В него, кажется, ещё пару раз резво толкнулся мужчина, а после вышел. Послышалось чужое замешательство в виде обрывистых звуков вокруг, спустя небольшое время, они и вовсе полностью затихли. Как вдруг до его губ что-то прикоснулось, Ци Жун рефлекторно их приоткрыл, высунув язык, и сразу же поперхнулся, подавившись ледяной водой. Мужчина приподнялся на логтях, кашляя и чувствуя, как по подбородку стекали капли и впоследствии опускались на горячую грудь — по телу пробежались мурашки.
Чужой язык, словно недотрога, незаметно притронулся до синяка на шее и аккуратно слизал испарину. Любовник дурачился, это не могло не вызвать смешка и натянутых уголок губ, напоминающих кривую улыбку.
Ци Жун вновь двинулся на логтях, отчего поясница и разработанные анальные стенки раздражающе заныли. Но это ладно, чего стоило лицо мужчины, когда тот ощутил под собою влагу и вытекающую сперму между ягодиц.
— А кончать в меня было необязательно, — он немного помолчал, восстанавливая дыхание и приходя в себя после секса. — Ну можно же было удостоиться взять презерватив, придурок, мне теперь идти мыться.
— Если что я тебя донесу и отмою, — чёрт, забота подкупала не злиться и остыть. Но кроме того, такое вызывало чувство собственной беспомощности и унижения. Ци жун что, дойти и отмыть сперму в анале не сможет?
До него донёсся сигаретный дым и глаза обратились на подтянутую фигуру. Хуа Чэн сидел на краю кровати, не так далеко от зелёноглазого мужчины, и выкуривал сигарету, свободной рукой поддерживая пепельницу, созданную в домашних условиях из-под консервной банки. На него падал слабый уличный свет от фонарей, оглаживая потные мыщцы и предоставляя возможность в очередной раз насладиться чужой красотой: сгорбленные плечи, вытянутое тело, точеные формы лица, угольные волосы и один глаз с впавшим веком. В обычной жизни любовник носит тёмную качественную повязку, но сейчас, в таких имтивных обстоятельствах, нет нужды. А этот момент, почему-то, особенно ощущался откровенным; словно первое признание на прогулке в парке, первый поцелуй в подъезде ночью или первый секс под сопливую мелодраму.

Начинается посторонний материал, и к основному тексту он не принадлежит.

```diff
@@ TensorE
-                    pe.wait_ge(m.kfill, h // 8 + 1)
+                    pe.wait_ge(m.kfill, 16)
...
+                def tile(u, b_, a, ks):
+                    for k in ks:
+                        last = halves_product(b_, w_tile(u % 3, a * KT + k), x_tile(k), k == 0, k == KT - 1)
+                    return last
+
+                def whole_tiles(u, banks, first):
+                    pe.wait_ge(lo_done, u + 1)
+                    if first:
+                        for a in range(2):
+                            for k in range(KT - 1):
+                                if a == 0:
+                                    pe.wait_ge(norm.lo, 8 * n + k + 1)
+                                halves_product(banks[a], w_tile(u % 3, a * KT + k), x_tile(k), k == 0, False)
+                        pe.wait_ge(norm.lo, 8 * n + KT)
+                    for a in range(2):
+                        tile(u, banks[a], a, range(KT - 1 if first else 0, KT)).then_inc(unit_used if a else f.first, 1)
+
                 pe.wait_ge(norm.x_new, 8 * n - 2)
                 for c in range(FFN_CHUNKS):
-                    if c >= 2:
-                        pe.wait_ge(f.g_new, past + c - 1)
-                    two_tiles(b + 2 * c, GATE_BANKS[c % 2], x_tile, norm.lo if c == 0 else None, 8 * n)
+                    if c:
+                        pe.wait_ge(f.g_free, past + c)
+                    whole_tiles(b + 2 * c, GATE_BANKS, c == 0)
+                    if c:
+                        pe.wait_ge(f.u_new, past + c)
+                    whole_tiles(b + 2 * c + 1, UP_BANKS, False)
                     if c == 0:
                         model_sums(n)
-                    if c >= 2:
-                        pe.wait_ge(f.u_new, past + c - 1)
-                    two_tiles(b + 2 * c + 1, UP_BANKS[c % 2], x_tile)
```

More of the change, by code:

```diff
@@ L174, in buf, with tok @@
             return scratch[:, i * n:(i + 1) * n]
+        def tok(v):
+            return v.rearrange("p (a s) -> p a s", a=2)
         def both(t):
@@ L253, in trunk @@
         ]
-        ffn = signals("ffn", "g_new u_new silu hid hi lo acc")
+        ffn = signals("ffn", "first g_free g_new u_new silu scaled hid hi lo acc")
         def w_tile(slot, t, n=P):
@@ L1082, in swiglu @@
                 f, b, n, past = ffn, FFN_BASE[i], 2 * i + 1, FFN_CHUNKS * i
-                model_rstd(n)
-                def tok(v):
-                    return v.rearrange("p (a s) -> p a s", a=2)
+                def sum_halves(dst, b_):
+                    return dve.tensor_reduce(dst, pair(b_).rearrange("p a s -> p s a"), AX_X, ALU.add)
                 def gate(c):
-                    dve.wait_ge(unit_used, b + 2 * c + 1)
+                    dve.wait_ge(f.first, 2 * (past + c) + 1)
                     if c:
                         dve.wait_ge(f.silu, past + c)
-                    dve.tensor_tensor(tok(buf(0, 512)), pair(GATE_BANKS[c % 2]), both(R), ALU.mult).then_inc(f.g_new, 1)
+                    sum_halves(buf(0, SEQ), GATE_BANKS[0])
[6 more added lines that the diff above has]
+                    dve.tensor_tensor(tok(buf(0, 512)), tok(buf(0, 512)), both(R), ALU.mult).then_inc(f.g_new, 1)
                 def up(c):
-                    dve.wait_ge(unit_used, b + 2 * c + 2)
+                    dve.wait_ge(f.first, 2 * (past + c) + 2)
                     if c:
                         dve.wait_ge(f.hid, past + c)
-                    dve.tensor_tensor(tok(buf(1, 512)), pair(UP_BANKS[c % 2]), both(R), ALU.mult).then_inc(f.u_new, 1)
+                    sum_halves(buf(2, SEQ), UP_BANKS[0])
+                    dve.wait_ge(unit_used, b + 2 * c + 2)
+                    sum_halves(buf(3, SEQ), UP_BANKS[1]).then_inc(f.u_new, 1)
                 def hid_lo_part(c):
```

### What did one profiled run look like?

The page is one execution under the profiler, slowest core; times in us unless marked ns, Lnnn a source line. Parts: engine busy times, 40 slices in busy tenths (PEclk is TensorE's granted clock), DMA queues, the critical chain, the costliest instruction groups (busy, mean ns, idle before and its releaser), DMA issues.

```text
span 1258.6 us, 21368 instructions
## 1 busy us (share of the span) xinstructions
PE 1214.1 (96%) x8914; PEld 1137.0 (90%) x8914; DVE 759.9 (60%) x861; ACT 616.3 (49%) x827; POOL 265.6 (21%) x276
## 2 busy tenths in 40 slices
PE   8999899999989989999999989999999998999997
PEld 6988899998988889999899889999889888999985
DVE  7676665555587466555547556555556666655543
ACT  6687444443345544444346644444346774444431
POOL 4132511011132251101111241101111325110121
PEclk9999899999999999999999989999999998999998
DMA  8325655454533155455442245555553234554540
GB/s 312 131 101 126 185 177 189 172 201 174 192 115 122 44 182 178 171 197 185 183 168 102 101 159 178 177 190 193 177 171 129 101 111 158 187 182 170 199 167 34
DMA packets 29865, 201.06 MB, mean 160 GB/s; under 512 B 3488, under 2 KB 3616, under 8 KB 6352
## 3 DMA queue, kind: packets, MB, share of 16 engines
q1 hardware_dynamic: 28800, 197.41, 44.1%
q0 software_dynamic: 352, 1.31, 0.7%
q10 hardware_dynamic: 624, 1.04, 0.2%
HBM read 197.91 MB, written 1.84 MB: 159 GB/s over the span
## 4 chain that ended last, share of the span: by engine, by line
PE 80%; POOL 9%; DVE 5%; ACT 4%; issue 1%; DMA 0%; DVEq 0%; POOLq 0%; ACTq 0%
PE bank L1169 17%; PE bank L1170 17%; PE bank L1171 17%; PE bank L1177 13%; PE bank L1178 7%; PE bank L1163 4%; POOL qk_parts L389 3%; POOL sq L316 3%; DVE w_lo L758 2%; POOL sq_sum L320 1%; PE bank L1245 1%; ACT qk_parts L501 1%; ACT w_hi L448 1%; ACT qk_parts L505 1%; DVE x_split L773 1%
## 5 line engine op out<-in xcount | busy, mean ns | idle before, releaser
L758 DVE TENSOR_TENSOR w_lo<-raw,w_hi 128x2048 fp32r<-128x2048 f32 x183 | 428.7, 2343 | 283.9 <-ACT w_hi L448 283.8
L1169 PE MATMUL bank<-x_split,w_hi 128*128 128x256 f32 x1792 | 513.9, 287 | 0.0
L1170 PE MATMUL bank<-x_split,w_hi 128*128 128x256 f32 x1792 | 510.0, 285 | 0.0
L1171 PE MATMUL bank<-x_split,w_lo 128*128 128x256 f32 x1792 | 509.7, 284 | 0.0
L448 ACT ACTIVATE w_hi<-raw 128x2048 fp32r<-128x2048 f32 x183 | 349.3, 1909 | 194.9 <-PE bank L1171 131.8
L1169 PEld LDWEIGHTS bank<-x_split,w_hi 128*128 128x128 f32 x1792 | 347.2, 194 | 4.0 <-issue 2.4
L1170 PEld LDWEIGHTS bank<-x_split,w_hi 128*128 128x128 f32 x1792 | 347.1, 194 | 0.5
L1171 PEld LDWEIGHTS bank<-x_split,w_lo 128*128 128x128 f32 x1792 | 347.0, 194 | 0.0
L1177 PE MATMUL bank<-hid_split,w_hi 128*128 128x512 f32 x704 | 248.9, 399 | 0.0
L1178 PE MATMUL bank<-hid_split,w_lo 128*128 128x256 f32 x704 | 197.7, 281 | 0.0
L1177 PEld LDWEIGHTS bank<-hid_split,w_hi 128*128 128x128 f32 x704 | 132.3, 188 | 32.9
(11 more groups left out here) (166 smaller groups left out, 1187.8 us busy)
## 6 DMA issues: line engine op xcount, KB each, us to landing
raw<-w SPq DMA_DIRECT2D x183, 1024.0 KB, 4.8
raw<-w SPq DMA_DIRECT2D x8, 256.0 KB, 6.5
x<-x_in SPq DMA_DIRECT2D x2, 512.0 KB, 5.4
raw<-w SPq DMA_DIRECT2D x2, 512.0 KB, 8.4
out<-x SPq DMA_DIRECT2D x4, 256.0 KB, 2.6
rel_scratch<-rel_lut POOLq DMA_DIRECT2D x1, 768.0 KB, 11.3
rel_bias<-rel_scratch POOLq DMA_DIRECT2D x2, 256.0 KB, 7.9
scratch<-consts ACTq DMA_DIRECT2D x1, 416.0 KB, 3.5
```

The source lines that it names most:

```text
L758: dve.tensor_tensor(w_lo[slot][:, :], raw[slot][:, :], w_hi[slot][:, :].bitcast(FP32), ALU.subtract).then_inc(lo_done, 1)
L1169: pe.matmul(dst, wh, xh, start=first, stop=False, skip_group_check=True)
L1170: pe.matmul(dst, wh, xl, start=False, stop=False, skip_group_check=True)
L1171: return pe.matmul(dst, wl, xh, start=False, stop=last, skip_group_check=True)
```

Ци Жун подобрался ближе, игнорируя раздражающую влажность между ног, и присел рядом, положив руку с длинными ногтями на скулу и придвинув лицо к себе, он заглянул в одинокий глаз. Другая рука легла на руку с тату, наличие которой заставляло желать плеваться кровью. Само тату прекрасное, но не тот, кому посвящено, не то, что написано в этих неразборчивых и поплывших буквах. В приступе ревности, он сжал затутаированную кожу, ощущая мыщцы и кости под ней, и с особой жадностью, ревностью впился в губы, вкушая сигаретный дым.
Хуа Чэн вытянул руку, чтобы пепел не попал на постель и принялся лениво отвечать, не в силах притянуть или оттолкнуть. Раздавались причмокивания и мычание, они не торопились и не пытались перехватить контроль друг у друга, поцелуй выходил размеренным. Ци Жун вёл — Хуа Чэн отвечал.
Спустя время, пришлось отлипнуть от сладких губ. Он взял сигарету, зажигалку — закурил, разместившись неподалёку от задумчиво выглядящего любовника.
После секса накрывала меланхолия: было холодно и дело вовсе не в приоткрытом балконе, никотин, кажется, не успокаивал, а лишь больше вызывал чувство тревоги; тишина сводила с ума, но развеять её мужчина не решался.
Ну почему всё так? Вопрос, с которого началось самое интересное сексе — им же закончилось.